Kubrick once said, when talking about what makes a film great, that it needed only two things:
“Truth", the thing that touches you, the thing that you connect with; and “spectacle”. It must grab you by the throat and make you want to watch.
It makes you wonder what he would have thought about generative AI.
Deathmatch: Stanley vs Sora
The array of generative AI tools and the escalating power of what they can do with just a few prompts is increasing exponentially - and it’s made many creative people stare hard at the nature of what they do and ask some difficult questions. The first casualties were writers, many of whom have spent the last year asking themselves what special status their craft deserves when a machine can conjure plausible consciousness out of text.
And now, after the initial deluge of shitty Midjourney comps and crappy video output, we’re starting to see things like Sora, Genie and Runway show where these tools are going to go, with impressive text-to-video production the latest development.
Say what you like about them, but they are a step up in terms of craft, and they don’t look shit. Even if they aren’t subject to Moore’s Law, the creative capability of these things is likely to accelerate.
But in much of the breathless discussion about these generative tools, there seems to be a singular theme: you have only to conceive of something and speak it aloud, and it will do the realising for you.
In the era of AI, we're promised that many forms of creativity will become incredibly frictionless and fluid to realise. They will reduce the drag of creativity, the speed with which you can go from imagining something to realising it, to almost zero. In this model, creativity is merely imagination, and the laborious bringing of any idea to life is an unfortunate bug that any sane creator would automate away given half the chance. Hey presto, we automated the difficult making part! Let the AI Artistic Renaissance begin!
The problem with all of this, of course, is that it totally misunderstands how creativity works.
Making creativity easier won’t always make it better
Creative craft is not the laborious tax needed to bring the pristine imaginary into being - it’s a form of embodied thinking in and of itself. Craft is the way that any idea moves from its original conception onto higher ground that its maker may not have even seen until they set to work. Many writers know, or at least have faith in the notion, that they do not know what they think until they sit and begin to write.
‘A writer is one to whom writing comes harder than anyone else’ - Thomas Mann
In crafting an idea via words, instrument, or hammer and chisel, its maker will meet its limitations and its hidden depths, and be able to examine it from fresh angles. It no longer lives as something pristine and untouchable in their heads, but becomes real. Bands find new versions of their songs live, sculptors don’t always know what they are making until it emerges. In revising the work we are shaping it and re-imagining it.
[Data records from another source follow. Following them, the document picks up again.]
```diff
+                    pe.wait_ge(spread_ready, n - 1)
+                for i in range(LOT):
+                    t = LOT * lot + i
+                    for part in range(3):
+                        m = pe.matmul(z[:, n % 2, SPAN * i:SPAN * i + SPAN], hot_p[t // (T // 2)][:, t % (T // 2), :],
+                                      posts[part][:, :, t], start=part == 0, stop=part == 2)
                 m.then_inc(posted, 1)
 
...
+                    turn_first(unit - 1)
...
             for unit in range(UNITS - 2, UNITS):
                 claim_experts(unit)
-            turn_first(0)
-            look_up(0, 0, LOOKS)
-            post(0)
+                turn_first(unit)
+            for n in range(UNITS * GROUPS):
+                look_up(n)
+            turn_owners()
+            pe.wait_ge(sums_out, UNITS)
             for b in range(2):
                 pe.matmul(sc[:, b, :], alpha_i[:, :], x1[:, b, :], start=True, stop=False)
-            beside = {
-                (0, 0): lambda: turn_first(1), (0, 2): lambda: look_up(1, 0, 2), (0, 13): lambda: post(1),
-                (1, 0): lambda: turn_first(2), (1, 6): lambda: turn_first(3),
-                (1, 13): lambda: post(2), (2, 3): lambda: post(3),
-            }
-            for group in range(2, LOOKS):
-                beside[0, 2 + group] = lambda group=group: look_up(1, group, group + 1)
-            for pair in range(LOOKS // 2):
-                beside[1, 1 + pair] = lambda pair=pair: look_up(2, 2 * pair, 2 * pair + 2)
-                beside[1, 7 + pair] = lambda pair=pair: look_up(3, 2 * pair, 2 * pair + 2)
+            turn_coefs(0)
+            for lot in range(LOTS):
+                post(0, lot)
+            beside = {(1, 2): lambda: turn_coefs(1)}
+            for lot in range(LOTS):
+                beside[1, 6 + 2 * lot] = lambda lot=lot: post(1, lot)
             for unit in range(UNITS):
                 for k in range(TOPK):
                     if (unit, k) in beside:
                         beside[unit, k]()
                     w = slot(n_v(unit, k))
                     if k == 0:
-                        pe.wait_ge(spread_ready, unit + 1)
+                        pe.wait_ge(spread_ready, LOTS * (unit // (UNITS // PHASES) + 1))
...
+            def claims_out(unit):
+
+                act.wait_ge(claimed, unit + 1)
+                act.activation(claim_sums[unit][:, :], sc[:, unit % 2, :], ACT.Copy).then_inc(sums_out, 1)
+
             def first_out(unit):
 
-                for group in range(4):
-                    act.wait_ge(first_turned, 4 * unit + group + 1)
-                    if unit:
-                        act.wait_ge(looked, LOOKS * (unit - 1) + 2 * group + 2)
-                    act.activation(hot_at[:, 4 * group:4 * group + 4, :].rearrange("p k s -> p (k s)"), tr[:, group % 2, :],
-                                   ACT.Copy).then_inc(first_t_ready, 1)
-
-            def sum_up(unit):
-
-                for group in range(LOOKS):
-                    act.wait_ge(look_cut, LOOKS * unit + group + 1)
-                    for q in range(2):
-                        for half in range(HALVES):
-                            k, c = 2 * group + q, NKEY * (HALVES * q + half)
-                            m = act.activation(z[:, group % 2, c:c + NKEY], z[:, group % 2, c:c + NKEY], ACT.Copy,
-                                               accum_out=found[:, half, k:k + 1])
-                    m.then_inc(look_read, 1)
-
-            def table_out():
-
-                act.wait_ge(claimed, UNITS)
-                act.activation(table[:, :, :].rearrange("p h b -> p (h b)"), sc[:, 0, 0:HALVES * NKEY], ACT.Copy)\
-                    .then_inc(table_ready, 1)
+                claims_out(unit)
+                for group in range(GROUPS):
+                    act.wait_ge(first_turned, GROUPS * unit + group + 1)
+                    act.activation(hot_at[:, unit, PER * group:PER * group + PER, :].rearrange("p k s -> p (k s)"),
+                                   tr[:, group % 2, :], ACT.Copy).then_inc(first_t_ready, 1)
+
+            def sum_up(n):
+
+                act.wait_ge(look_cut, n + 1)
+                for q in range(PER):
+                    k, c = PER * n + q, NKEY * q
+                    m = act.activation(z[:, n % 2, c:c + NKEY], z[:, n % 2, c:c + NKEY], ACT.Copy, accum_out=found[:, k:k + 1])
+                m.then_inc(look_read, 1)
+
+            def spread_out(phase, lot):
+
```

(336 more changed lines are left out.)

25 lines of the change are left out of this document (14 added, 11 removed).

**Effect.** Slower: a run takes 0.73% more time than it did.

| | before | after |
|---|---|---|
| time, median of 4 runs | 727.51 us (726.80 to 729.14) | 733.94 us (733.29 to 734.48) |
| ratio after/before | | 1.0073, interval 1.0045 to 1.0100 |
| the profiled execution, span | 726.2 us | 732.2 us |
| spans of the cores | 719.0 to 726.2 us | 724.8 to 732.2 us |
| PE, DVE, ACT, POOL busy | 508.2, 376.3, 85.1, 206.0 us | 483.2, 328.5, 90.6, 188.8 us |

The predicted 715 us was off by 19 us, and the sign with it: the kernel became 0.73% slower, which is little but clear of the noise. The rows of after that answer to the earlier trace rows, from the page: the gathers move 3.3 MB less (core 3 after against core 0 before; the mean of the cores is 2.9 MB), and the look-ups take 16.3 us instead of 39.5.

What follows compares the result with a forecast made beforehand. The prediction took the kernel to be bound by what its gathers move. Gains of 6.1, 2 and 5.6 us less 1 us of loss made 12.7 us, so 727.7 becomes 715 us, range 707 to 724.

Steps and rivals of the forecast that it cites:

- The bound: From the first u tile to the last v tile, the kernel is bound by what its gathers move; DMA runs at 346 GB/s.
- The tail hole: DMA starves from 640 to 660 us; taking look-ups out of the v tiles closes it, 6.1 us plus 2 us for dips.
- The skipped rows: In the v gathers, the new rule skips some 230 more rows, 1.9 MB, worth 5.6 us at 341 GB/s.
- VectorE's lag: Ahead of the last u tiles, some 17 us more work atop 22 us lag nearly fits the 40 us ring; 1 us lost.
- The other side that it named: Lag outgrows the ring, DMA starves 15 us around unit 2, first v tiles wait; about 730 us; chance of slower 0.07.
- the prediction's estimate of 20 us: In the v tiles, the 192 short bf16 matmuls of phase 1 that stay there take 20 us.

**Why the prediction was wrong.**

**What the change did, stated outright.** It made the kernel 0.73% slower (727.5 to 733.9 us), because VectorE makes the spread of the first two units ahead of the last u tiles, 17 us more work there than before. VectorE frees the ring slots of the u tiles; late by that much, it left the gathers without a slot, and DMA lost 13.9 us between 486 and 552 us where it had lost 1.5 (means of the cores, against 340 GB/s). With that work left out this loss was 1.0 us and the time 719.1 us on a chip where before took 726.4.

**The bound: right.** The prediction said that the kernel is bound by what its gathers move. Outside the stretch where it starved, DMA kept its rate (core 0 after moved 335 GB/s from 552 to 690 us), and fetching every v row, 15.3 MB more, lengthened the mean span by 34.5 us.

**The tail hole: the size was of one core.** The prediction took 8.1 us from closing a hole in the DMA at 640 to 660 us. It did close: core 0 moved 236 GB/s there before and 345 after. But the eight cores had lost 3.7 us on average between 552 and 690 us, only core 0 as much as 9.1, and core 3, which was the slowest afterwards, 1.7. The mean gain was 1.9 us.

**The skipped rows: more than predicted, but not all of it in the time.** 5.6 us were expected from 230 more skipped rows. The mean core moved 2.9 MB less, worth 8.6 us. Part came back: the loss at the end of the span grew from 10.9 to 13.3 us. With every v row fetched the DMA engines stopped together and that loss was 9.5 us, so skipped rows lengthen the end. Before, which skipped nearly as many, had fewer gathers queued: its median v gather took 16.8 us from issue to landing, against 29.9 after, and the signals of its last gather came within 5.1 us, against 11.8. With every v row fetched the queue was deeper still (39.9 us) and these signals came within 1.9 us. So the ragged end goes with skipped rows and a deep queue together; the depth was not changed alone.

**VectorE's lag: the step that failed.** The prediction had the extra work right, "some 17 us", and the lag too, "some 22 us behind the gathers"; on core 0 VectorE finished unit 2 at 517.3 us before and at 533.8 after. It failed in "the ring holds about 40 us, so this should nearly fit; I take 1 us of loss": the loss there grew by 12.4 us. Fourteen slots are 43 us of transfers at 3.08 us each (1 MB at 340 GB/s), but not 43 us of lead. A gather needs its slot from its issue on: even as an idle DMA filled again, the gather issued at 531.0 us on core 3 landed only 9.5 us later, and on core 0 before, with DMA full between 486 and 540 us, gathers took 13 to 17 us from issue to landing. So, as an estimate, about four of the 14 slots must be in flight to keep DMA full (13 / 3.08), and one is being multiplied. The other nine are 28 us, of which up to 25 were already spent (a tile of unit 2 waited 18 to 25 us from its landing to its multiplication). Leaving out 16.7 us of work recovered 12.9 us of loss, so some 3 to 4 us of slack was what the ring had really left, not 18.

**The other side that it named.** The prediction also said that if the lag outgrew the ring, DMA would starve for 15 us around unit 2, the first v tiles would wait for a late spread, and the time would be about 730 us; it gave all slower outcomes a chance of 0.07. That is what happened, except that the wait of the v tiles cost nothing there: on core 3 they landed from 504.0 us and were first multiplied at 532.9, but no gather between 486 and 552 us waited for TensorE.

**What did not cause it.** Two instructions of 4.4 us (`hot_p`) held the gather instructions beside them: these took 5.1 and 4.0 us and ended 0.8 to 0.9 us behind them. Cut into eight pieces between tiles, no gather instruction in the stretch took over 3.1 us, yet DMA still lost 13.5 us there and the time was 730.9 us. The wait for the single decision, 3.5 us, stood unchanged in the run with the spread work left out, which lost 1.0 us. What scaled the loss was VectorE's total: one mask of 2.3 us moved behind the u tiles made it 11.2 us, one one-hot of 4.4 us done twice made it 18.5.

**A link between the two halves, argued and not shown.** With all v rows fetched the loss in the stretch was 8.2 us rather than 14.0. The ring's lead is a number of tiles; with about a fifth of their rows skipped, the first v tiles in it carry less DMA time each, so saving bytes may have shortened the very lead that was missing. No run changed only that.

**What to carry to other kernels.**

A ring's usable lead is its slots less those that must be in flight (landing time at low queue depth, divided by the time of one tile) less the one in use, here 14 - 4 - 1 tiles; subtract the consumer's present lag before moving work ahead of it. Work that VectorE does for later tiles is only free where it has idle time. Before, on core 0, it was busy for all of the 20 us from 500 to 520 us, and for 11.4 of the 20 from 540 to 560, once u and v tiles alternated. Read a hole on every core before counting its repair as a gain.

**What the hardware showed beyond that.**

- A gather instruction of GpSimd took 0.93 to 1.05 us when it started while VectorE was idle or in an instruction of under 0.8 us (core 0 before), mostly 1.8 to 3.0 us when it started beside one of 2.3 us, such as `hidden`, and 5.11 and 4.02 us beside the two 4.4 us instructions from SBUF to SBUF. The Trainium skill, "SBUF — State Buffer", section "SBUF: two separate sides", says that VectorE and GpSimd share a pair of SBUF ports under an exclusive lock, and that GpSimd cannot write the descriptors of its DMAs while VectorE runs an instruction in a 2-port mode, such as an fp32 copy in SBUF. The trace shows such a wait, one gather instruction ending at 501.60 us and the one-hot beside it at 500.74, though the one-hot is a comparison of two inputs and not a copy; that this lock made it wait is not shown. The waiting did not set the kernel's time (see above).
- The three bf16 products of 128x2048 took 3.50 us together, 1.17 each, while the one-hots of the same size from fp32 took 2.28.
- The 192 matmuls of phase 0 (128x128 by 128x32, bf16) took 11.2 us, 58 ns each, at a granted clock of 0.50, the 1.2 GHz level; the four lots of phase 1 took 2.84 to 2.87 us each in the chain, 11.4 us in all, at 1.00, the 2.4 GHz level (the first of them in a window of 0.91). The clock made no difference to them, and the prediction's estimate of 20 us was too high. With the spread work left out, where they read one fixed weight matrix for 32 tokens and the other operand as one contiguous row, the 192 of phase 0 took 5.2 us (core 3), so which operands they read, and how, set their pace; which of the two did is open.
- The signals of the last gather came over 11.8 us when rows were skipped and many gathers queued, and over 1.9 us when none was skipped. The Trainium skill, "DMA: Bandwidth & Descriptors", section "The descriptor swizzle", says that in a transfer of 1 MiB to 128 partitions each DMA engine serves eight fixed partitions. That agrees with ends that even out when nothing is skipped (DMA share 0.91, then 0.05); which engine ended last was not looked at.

As the storm in a teacup imbroglio over the Apple iPad Crush ad exposed, we fear something being lost when we cede the making of our ideas to a machine that doesn’t ask as much of us as we give to it. Carrying a camera doesn’t just capture the world, it’s a means of devoting better attention to it: many tools are Borgmann’s ‘focal objects’, things that deepen and strengthen our relationship with our ideas and the world as we use them, rather than shallow them out1.
Of course imagination matters, but most creative work is not just about ideas, but a form of embodied thinking. William Blake wasn't just a visionary poet, writer and painter, he was someone who learned to use a printing press and etch: these craft skills had considerable influence on the type of art that he made, and doubtless changed his vision as he started to execute it. Treating the craft of an idea as a secondary process that should be automated away reduces the thinking itself, not just the realisation of that thinking.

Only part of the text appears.